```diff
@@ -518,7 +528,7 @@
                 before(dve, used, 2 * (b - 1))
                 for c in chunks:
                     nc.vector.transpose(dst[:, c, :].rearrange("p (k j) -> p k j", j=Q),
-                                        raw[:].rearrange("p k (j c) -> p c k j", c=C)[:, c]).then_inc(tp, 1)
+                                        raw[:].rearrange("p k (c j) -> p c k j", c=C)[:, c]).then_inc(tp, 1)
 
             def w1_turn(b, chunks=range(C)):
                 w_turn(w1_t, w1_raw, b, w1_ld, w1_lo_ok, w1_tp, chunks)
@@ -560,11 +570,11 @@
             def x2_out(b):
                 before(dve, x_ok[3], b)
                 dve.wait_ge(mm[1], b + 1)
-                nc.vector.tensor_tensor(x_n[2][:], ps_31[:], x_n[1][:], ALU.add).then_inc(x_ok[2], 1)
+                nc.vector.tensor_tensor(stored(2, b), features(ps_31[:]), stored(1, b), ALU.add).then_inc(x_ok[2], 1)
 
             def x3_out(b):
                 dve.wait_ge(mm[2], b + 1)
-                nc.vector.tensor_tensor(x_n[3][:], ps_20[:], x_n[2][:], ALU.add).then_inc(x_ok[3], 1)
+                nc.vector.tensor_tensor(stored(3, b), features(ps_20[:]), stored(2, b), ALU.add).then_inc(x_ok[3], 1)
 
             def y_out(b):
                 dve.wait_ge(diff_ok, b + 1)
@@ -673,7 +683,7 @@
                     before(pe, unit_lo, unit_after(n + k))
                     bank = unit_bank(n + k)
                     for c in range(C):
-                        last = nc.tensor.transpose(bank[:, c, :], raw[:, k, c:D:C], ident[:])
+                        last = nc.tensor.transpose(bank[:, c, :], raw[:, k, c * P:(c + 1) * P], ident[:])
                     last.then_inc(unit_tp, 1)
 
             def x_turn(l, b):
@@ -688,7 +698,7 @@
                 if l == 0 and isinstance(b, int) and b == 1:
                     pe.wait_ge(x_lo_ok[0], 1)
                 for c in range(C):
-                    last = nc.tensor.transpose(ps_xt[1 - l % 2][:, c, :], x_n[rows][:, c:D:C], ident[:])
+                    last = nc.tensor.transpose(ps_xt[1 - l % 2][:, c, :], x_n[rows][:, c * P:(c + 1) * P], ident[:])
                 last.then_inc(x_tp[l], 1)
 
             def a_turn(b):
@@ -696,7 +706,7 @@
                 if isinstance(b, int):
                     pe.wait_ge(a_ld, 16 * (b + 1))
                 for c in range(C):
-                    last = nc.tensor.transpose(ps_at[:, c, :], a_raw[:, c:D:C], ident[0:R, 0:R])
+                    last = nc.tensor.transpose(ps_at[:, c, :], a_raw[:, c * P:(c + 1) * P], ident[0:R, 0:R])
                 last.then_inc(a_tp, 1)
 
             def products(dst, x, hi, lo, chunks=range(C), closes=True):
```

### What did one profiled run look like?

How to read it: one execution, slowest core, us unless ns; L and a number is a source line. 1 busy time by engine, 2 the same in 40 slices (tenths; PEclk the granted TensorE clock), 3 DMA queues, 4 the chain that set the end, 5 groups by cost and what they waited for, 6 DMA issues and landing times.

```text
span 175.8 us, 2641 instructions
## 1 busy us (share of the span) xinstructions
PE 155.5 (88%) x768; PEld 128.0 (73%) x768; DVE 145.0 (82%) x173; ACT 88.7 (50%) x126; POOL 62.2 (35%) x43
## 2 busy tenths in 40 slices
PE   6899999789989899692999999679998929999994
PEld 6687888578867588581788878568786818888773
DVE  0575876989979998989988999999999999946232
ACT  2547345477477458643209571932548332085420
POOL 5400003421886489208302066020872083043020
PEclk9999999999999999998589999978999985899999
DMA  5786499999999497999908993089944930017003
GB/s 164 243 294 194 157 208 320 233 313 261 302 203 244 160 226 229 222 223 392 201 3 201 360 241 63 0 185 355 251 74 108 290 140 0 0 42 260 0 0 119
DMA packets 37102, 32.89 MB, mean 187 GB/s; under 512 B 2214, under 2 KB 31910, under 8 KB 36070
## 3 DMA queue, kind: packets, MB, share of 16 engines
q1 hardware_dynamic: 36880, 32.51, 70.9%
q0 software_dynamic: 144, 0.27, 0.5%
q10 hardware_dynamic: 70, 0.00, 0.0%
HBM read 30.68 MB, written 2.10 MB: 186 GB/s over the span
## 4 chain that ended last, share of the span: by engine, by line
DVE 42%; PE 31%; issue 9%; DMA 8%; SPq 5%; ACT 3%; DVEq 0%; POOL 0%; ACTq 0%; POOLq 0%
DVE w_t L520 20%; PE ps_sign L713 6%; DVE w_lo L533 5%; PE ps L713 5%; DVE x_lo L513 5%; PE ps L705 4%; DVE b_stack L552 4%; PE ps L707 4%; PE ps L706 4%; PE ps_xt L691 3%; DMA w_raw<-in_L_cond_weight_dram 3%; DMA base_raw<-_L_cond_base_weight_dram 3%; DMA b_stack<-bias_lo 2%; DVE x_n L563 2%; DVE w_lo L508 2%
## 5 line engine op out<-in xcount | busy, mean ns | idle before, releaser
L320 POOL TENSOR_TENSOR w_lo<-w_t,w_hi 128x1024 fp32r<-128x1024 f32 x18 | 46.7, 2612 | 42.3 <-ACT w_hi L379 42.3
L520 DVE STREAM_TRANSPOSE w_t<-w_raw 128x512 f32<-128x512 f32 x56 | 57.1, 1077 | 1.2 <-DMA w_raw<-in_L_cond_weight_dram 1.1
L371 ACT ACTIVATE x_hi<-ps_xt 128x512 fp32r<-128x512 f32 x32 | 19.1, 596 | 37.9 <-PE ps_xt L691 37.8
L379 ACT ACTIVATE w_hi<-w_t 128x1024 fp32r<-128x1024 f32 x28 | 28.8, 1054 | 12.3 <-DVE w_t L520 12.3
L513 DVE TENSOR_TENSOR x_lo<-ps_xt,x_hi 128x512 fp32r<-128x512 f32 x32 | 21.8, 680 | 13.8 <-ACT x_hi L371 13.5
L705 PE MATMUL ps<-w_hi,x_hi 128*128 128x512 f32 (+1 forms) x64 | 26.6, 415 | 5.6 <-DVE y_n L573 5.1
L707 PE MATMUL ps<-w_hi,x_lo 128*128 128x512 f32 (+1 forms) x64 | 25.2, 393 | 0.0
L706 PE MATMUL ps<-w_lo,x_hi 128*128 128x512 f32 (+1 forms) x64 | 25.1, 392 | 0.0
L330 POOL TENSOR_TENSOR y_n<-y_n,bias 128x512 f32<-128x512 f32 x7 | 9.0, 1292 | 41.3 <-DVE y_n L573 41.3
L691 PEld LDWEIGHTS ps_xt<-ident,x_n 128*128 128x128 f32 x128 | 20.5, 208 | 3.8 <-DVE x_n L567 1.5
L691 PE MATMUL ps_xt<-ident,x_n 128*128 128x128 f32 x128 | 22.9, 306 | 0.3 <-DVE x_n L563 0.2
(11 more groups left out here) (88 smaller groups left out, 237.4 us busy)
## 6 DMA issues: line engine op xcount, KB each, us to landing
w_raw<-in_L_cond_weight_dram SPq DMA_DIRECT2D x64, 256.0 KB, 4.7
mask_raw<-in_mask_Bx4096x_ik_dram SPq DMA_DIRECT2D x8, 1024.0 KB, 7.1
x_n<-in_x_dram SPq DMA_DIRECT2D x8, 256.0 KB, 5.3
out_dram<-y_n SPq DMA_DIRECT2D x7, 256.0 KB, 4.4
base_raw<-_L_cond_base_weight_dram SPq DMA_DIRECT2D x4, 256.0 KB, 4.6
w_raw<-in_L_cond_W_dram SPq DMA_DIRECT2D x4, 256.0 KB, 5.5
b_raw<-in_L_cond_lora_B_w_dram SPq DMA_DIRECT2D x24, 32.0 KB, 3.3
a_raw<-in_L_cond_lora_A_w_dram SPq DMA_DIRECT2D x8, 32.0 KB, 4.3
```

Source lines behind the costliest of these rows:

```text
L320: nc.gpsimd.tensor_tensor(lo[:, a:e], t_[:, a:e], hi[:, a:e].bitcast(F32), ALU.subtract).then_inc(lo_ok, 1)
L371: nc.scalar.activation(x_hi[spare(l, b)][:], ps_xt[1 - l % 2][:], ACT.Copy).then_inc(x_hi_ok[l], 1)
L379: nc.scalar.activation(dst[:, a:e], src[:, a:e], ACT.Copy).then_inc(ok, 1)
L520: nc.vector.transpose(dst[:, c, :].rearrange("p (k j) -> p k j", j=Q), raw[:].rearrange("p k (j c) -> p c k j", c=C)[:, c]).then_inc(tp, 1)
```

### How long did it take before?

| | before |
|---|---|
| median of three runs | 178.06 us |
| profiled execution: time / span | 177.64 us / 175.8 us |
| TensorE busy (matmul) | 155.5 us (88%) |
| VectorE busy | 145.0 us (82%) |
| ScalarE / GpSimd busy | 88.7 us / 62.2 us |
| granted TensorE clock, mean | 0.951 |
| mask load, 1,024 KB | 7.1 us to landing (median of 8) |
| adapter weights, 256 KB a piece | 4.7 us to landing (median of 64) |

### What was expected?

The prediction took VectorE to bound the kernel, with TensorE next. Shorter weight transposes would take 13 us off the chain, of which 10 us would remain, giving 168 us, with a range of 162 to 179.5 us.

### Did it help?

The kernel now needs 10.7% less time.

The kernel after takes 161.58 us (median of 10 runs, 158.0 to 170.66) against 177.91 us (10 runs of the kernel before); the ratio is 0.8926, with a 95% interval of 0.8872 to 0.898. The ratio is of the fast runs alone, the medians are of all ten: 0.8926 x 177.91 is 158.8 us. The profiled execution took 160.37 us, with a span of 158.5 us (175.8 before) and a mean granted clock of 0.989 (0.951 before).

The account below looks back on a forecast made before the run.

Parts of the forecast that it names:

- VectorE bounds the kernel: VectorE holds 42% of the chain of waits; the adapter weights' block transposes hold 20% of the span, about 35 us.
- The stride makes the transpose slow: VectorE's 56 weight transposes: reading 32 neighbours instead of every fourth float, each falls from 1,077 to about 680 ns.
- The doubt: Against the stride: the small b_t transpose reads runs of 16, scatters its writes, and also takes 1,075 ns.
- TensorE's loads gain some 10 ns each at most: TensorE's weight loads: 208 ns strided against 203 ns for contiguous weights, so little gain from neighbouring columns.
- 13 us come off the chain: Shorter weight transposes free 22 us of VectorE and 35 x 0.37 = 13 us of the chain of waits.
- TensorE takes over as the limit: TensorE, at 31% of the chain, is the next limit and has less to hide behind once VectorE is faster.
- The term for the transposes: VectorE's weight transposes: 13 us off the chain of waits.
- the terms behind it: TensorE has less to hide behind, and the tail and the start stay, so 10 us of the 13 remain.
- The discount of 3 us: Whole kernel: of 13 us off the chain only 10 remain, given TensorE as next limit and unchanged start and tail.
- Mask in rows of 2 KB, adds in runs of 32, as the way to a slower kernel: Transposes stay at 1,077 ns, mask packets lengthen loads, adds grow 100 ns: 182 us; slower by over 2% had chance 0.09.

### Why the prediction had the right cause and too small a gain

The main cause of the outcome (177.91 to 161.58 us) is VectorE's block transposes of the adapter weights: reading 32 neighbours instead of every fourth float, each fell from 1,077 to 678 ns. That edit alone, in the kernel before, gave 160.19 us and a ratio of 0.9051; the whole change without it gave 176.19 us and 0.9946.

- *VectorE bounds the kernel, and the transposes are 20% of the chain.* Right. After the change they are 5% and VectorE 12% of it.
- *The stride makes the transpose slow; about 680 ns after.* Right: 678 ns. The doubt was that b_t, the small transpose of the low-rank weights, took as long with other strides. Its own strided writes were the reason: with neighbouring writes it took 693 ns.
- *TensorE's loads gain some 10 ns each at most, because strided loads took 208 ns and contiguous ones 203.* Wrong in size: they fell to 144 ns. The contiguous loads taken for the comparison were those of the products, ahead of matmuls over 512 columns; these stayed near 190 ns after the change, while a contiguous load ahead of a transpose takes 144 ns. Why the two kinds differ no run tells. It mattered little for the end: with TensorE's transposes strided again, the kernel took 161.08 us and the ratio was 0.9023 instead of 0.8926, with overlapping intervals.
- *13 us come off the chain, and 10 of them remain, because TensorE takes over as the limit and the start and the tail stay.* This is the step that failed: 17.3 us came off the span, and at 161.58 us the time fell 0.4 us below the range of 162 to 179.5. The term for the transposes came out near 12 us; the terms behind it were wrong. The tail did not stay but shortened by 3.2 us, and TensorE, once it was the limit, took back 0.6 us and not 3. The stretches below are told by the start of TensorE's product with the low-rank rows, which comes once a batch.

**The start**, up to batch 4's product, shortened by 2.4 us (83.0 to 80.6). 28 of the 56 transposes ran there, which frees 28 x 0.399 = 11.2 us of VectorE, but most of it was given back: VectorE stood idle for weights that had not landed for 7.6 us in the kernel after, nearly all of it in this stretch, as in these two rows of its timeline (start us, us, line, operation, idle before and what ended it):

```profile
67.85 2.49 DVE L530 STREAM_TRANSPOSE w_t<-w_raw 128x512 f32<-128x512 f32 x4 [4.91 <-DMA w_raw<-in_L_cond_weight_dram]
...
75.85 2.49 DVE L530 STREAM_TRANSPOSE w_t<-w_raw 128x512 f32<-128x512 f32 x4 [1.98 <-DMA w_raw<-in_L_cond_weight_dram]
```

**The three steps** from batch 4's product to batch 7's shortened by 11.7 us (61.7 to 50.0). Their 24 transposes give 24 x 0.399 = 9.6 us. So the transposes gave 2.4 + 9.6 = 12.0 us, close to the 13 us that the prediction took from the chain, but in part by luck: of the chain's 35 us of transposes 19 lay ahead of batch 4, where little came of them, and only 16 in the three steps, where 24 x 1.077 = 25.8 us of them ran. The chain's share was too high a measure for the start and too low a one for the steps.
==
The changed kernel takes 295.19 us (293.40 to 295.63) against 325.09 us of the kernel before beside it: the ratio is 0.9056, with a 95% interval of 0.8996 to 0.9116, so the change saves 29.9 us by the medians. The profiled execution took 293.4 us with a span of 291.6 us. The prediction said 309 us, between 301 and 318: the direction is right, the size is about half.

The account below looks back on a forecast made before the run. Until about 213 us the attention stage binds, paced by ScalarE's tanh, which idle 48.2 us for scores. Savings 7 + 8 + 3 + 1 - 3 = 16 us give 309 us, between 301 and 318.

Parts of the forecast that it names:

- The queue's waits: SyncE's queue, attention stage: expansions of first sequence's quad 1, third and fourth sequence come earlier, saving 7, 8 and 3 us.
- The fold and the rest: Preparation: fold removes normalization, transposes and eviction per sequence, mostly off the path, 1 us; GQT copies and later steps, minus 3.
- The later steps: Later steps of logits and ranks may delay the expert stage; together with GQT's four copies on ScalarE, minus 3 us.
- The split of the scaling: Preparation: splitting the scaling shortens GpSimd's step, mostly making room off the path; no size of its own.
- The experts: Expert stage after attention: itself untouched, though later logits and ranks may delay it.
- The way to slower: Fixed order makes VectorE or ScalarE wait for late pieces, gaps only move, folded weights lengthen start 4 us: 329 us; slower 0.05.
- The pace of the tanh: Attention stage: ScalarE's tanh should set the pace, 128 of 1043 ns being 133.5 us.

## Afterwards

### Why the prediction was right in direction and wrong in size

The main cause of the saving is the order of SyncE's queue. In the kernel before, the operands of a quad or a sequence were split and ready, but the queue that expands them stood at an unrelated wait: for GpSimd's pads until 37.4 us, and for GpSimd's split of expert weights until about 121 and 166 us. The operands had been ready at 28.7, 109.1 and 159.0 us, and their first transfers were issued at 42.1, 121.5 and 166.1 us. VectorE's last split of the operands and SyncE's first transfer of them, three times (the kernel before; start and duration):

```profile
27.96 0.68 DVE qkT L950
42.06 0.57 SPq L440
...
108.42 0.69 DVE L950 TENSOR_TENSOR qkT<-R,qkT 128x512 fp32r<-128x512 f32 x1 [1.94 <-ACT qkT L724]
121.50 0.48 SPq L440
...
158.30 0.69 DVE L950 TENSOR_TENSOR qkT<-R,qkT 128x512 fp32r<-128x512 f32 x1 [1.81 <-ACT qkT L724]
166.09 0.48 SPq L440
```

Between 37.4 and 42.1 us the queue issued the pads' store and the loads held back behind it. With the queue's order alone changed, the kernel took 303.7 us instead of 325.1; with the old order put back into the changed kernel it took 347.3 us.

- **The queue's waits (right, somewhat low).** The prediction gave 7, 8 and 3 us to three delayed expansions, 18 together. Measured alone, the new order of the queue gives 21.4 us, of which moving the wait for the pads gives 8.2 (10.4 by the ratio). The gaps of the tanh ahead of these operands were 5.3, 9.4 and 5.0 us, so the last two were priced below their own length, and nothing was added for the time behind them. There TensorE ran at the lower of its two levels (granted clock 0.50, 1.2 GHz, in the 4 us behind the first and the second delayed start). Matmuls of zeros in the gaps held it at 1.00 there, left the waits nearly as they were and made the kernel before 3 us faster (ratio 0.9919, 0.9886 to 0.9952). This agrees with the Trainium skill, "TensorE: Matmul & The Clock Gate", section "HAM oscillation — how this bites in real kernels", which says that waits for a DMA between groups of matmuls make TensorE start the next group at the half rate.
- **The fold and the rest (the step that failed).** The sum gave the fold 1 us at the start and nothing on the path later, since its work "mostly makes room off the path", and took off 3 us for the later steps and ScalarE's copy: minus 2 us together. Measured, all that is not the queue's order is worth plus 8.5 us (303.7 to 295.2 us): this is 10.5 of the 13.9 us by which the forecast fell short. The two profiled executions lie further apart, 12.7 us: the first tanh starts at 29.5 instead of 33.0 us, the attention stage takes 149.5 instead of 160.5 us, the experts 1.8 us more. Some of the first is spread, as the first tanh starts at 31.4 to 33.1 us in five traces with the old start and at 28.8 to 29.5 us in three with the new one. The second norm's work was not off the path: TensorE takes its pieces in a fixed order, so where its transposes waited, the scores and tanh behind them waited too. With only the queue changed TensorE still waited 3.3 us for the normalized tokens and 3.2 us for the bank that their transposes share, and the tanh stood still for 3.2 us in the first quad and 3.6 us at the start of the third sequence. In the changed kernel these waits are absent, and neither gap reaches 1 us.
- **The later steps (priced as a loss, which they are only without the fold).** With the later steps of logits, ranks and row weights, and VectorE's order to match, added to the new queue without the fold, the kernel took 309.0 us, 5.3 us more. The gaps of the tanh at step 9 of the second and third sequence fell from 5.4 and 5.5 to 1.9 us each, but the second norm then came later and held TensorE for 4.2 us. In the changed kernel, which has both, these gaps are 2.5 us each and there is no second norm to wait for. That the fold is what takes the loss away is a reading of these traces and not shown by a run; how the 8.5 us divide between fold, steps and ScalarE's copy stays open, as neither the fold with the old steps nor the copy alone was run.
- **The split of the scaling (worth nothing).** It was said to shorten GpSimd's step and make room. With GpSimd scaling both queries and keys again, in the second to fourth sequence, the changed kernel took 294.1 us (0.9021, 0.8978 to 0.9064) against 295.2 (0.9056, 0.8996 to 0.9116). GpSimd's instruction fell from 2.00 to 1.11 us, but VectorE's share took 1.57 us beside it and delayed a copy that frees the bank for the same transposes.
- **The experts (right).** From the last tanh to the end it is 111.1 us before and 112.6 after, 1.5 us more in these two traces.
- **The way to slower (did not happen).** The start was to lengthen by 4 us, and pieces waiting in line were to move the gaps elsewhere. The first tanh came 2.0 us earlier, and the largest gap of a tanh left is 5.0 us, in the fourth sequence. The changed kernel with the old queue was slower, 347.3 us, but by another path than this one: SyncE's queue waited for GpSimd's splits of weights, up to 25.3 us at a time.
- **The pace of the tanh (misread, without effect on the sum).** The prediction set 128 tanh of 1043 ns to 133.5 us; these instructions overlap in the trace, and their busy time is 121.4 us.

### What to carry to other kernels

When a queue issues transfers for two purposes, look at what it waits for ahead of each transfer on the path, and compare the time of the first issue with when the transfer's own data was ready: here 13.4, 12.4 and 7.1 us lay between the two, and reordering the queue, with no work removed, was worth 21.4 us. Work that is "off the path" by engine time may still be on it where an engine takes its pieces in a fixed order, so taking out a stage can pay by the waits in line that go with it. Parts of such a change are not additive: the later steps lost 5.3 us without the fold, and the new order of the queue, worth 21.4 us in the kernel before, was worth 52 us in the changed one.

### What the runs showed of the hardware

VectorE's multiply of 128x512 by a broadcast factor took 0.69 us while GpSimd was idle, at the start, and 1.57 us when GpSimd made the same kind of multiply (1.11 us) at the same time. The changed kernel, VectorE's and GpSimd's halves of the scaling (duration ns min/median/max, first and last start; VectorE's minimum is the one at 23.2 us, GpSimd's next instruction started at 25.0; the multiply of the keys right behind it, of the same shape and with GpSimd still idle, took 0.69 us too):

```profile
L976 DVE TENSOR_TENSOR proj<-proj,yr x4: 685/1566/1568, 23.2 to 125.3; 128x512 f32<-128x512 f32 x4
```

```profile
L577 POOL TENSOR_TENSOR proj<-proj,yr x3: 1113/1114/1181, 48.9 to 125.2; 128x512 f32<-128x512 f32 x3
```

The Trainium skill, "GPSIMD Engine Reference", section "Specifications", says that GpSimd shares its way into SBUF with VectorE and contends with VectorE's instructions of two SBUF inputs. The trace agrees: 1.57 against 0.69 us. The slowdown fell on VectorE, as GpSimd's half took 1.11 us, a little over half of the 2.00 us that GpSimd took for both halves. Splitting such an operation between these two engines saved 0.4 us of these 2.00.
---
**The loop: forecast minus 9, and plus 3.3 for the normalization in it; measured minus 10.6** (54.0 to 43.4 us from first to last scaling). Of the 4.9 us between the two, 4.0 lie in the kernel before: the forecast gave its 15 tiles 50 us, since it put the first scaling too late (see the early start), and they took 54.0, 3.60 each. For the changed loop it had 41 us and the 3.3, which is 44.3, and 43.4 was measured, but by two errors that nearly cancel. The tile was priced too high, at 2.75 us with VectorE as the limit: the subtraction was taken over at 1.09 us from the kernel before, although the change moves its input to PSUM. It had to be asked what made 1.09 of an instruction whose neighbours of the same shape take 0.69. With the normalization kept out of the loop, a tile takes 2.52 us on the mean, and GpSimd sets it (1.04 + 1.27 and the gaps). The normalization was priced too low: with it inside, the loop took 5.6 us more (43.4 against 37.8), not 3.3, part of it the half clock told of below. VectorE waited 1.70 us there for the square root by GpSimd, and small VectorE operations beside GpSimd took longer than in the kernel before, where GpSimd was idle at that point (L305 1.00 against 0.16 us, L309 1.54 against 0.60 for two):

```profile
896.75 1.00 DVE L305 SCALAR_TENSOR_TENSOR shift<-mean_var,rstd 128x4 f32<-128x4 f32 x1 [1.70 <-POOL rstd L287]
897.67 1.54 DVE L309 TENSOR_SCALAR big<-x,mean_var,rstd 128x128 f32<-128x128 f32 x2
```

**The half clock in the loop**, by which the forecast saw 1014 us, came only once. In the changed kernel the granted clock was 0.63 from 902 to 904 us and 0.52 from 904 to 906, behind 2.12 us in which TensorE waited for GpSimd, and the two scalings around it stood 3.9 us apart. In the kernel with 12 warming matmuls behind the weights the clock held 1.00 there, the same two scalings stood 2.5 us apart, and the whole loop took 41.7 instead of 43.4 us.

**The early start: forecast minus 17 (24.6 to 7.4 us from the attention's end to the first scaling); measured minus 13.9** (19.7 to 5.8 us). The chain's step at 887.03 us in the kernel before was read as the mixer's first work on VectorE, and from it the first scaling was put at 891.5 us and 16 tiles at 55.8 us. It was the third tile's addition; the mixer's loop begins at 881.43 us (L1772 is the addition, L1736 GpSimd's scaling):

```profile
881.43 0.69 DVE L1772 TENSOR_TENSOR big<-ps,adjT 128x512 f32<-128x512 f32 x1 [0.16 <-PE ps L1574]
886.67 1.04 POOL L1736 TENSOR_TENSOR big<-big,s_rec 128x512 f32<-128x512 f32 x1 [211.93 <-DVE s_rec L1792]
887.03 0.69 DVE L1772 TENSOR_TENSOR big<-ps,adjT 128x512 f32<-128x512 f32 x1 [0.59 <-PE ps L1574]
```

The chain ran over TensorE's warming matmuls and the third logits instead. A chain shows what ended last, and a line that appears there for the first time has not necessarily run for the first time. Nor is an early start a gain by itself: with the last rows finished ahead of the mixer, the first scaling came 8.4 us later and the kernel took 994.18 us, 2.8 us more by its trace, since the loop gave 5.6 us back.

◆ What needs to be done:
Check every line of the entries above, and copy those that carry the string "chunks".

◆ Solution to this problem:
                 for c in chunks:
             def w1_turn(b, chunks=range(C)):
                 w_turn(w1_t, w1_raw, b, w1_ld, w1_lo_ok, w1_tp, chunks)
             def products(dst, x, hi, lo, chunks=range(C), closes=True):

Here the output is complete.